**Action item**
Using the word "splits" as the filter, copy each matching line from the records.

(Collected data)
··········

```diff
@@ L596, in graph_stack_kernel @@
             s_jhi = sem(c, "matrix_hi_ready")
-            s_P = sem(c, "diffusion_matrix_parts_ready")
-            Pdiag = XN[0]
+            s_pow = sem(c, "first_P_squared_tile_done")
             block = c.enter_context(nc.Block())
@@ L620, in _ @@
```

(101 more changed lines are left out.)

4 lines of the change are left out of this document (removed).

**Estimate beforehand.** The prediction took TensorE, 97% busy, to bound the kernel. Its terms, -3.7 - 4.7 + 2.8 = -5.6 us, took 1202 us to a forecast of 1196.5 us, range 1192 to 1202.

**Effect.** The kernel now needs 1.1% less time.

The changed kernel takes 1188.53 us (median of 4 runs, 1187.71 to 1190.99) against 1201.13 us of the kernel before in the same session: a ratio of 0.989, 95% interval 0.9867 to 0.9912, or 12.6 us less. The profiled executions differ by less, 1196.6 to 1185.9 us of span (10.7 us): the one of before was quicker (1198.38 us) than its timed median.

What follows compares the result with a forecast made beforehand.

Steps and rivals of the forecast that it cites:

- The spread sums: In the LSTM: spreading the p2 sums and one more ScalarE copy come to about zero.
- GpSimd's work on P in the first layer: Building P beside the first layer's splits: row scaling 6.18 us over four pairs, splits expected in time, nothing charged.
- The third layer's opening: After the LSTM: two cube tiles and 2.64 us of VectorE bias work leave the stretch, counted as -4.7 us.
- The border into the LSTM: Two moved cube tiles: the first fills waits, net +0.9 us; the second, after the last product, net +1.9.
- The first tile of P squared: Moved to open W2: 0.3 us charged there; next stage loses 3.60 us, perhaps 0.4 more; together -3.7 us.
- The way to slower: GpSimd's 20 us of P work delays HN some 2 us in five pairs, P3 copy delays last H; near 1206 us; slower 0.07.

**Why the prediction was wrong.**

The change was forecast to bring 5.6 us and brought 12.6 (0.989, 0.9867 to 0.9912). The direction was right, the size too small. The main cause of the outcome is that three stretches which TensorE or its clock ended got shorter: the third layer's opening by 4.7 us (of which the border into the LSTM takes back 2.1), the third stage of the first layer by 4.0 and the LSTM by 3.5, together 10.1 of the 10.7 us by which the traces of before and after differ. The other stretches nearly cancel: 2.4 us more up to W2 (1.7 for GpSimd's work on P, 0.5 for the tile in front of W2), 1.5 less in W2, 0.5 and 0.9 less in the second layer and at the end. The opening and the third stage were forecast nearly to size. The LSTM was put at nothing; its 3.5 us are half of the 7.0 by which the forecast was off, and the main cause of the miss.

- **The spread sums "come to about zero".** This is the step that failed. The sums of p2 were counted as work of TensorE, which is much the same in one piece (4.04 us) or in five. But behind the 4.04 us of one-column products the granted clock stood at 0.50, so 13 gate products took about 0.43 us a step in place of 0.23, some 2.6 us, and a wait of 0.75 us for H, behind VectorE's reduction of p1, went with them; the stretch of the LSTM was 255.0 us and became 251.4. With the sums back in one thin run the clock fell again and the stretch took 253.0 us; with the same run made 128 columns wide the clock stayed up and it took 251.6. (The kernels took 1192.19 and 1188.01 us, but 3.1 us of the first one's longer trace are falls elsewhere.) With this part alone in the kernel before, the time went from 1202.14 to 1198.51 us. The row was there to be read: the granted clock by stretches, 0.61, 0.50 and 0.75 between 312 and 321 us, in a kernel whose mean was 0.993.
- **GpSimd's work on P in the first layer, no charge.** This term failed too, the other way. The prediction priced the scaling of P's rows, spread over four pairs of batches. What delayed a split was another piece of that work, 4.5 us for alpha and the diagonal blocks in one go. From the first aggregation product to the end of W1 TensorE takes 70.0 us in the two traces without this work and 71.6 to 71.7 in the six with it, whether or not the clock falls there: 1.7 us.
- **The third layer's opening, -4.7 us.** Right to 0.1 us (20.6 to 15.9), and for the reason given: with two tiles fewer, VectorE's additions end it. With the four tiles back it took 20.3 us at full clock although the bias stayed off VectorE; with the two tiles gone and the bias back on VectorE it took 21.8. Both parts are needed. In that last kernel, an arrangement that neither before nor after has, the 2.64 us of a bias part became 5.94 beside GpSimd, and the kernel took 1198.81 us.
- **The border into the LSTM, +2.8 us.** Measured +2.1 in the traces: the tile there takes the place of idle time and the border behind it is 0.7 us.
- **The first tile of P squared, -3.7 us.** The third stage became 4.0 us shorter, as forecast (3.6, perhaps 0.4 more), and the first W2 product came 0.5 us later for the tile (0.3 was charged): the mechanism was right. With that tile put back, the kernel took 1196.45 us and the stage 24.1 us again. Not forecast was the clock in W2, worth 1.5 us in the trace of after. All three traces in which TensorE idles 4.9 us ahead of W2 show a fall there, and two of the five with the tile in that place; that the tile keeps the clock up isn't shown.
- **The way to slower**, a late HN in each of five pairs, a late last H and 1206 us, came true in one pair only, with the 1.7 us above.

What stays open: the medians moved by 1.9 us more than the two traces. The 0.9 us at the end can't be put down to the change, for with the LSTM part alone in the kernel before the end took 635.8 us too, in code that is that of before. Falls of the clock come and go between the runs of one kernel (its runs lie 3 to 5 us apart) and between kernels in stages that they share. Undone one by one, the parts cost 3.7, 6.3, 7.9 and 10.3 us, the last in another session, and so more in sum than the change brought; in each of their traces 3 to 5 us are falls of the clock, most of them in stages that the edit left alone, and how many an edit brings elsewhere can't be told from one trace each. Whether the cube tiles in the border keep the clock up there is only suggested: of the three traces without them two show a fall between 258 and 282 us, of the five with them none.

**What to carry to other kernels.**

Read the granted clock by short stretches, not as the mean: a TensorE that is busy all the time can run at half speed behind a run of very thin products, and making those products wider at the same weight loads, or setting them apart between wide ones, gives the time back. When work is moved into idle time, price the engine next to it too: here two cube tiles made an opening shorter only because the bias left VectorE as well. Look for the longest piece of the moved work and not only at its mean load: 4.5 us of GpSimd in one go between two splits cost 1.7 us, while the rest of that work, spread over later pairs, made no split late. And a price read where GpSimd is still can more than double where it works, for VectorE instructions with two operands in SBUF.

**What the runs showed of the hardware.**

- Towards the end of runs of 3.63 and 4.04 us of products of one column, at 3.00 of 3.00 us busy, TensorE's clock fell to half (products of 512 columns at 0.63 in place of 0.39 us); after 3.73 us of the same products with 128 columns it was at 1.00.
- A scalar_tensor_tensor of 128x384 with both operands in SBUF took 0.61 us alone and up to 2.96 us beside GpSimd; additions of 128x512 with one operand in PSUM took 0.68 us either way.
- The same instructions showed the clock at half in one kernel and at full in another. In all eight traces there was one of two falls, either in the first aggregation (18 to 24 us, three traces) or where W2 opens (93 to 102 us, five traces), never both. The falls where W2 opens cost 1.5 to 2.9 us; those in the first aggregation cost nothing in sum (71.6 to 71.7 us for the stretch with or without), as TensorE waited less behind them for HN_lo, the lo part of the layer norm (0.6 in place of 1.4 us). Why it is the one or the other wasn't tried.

··········

**Result of this exercise**
- GpSimd's work on P in the first layer: Building P beside the first layer's splits: row scaling 6.18 us over four pairs, splits expected in time, nothing charged.
Read the granted clock by short stretches, not as the mean: a TensorE that is busy all the time can run at half speed behind a run of very thin products, and making those products wider at the same weight loads, or setting them apart between wide ones, gives the time back. When work is moved into idle time, price the engine next to it too: here two cube tiles made an opening shorter only because the bias left VectorE as well. Look for the longest piece of the moved work and not only at its mean load: 4.5 us of GpSimd in one go between two splits cost 1.7 us, while the rest of that work, spread over later pairs, made no split late. And a price read where GpSimd is still can more than double where it works, for VectorE instructions with two operands in SBUF.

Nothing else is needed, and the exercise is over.